Mitigating and aggravating factors: The stands half-full for the deciding game of the World Series, one day after a near-sellout? There had to be a catch. And there was. Iffy weather, yeah; weekday, sure. But both had been true the previous day. The amazing truth was, the fans had gone on strike.

The Royal Rooters were a Boston institution, an organized cheering section 300 strong gracing Red Sox games with, among other things, their modified versions of the contemporary song “Tessie” that drove opponents batty. (Pittsburgh Pirate Tommy Leach credited them with winning the 1903 Series for Boston with that song.) They were so well-established, Giants management gave them their own section for two Series games at the Polo Grounds. For Game Seven at brand-new Fenway, though, the Royal Rooters found their accustomed left-field space had been given away.

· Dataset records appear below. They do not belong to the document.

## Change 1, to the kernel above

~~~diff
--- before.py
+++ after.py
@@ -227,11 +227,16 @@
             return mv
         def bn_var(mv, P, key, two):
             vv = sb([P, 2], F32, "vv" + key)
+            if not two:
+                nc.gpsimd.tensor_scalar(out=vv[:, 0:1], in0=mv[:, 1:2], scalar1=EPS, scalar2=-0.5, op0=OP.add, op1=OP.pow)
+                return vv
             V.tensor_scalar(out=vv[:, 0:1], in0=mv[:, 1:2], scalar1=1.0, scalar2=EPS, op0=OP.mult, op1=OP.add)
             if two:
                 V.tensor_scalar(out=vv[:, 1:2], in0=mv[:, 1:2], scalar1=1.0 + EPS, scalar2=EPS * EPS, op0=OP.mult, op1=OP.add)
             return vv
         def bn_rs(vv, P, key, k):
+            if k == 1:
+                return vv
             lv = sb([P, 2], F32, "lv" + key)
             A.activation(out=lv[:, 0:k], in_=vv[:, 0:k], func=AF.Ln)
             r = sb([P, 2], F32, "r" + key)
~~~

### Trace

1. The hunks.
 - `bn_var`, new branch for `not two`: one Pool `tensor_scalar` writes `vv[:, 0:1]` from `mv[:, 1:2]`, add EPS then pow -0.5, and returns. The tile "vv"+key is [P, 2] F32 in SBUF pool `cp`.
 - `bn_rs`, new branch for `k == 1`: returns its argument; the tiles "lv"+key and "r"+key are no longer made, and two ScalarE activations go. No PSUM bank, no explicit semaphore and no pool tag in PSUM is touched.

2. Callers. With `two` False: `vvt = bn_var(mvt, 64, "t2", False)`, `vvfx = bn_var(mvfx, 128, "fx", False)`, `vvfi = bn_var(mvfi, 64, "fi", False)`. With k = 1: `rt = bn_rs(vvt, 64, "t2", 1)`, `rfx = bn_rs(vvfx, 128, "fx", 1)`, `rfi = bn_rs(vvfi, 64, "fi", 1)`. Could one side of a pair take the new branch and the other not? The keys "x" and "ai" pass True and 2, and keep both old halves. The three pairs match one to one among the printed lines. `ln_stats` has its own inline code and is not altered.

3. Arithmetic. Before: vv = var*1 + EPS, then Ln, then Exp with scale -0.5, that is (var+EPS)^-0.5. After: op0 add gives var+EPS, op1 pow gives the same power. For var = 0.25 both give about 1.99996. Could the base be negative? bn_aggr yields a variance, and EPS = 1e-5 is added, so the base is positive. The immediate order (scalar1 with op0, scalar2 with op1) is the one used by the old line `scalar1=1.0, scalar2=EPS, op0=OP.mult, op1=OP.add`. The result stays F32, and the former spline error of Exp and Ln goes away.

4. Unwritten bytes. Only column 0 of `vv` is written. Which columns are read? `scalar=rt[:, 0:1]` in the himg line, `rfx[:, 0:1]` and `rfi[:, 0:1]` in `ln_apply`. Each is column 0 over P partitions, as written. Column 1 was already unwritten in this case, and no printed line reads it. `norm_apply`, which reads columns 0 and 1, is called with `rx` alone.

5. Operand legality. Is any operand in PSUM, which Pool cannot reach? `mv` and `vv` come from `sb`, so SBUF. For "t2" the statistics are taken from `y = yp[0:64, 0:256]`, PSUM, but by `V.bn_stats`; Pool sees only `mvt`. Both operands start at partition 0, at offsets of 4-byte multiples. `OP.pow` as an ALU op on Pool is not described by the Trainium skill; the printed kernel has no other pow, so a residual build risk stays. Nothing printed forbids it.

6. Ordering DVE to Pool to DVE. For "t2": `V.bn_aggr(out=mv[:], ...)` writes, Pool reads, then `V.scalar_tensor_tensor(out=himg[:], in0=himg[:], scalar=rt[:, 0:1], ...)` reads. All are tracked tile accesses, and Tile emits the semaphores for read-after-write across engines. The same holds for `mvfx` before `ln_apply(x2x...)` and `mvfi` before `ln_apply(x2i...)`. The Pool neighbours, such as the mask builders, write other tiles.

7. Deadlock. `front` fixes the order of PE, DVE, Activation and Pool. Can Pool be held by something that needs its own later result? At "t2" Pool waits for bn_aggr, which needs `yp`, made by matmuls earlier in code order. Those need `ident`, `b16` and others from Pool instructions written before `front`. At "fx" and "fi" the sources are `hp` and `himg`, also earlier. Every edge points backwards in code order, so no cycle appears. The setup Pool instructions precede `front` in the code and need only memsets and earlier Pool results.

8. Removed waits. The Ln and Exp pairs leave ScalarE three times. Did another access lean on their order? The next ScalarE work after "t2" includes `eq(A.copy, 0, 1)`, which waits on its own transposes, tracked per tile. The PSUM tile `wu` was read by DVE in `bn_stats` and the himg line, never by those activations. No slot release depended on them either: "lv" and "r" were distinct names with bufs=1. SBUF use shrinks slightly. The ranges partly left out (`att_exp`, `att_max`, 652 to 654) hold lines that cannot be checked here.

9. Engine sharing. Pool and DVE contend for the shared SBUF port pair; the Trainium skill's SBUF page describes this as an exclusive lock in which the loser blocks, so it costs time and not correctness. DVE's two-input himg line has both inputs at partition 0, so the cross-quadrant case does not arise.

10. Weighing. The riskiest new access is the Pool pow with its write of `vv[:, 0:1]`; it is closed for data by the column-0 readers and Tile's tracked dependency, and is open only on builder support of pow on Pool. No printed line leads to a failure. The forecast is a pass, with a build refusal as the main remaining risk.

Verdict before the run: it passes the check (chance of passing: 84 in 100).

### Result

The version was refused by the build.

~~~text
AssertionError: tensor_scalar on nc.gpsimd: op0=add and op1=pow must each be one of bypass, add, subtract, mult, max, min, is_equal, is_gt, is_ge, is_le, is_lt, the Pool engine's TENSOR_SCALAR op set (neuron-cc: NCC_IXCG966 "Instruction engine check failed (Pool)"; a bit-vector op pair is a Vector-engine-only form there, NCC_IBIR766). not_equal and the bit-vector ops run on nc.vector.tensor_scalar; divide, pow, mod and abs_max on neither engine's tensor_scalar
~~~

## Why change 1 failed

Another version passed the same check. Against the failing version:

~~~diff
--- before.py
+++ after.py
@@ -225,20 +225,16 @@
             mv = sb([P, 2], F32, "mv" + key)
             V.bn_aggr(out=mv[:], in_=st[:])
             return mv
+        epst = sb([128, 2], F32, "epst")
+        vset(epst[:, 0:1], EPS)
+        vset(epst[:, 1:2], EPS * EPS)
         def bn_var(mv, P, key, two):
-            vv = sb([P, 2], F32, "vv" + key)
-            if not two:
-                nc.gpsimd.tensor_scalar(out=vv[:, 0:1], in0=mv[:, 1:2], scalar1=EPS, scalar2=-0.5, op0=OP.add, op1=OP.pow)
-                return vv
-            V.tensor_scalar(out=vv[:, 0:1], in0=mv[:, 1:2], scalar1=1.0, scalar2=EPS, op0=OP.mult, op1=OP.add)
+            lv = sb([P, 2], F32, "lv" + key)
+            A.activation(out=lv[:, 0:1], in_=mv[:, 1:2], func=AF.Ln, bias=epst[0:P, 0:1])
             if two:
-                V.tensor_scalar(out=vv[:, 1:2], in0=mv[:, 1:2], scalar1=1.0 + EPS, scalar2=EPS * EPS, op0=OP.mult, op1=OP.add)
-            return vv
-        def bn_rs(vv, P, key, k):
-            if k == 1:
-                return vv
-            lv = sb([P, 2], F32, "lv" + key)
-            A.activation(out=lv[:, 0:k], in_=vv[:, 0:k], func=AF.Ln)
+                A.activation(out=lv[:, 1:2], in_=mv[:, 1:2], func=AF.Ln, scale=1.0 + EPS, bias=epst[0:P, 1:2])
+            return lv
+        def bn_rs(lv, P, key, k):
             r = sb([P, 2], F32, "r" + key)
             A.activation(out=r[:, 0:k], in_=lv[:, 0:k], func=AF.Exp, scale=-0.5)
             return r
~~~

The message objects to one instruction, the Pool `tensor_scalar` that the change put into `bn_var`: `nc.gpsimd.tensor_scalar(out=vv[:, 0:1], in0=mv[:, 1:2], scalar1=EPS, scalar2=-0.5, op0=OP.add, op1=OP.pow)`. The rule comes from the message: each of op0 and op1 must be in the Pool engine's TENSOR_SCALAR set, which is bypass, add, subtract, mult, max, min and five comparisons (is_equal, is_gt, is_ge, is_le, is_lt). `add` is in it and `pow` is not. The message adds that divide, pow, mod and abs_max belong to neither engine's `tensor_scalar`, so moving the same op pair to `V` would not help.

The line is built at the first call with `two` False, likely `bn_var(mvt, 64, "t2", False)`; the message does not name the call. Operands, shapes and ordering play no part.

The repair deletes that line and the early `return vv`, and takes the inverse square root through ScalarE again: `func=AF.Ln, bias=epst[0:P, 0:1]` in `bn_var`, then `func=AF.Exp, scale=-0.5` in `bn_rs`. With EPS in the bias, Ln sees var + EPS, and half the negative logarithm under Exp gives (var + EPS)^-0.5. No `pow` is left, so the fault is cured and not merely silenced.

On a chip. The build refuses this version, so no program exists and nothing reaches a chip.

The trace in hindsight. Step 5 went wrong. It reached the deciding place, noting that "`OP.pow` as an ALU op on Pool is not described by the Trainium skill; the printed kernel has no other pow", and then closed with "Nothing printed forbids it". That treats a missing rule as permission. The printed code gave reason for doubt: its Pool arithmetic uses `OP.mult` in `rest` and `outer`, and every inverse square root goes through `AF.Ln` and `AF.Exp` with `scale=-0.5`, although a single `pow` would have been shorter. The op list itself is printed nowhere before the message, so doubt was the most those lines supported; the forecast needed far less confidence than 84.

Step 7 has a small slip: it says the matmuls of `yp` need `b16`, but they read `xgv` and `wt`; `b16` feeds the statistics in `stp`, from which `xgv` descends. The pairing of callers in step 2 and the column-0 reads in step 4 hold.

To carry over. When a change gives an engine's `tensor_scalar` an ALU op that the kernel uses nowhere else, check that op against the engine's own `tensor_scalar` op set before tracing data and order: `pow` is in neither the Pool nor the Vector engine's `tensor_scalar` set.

Incensed, they marched across the field in protest just as Smokey Joe Wood was taking the mound. Mounted police herded them off behind a left-field bleacher fence (it wasn’t the Green Monster yet). They bashed through it and rushed the field again, holding up the game as the Red Sox manager and players joined with police to force a second expulsion. They waited for the final out to resume their protest, marching around the field as they traditionally did, this time inciting boos for Boston’s owners and a cheer for the New York ownership that had treated them better.

Boston management had the Royal Rooters’ accustomed seats reserved for the final game, one day too late. The Rooters boycotted the game, backed by a denunciation of the Red Sox brass from Boston Mayor John “Honey Fitz” Fitzgerald (after whom future President Kennedy was named). Thousands of fans joined their beloved Rooters in the boycott, and that is how one of history’s greatest World Series games unfolded before more empty seats than spectators.

“Honorable” mentions: Mike Witt’s perfect game (8,375/41,097); the first of Johnny Vander Meer‘s two consecutive no-hitters, at Crosley Field (5,214/33,000); Bob Feller‘s 1940 Opening Day no-hitter at Comiskey (14,000/50,000); Roger Maris‘ 61* at Yankee Stadium (23,154/67,000); Milt Pappas‘ almost-perfect no-hitter at Wrigley (11,144/37,702); Roger Clemens‘ 20-K game at Fenway (13,414/33,368).

And that rounds out my list, not including whatever other worthy contenders you’ll nudge me about below. If there is one thing I want a reader to take away from this article, anxiety over time-travel paradoxes is not it. Someday, you’ll have an opportunity to go see a baseball game, but concerns over lackluster records or an incoming cold front or the fear of witnessing a painful postseason elimination will have you on the fence. When that day comes, go see the game. You don’t know what you could be missing.

References & Resources
Baseball Reference
Online archives of The New York Times, various dates
Philip J. Lowry, Green Cathedrals (2006 edition)
And lastly, I acknowledge lifting the title of Whitey Herzog’s memoir for the title of this article. Too good not to.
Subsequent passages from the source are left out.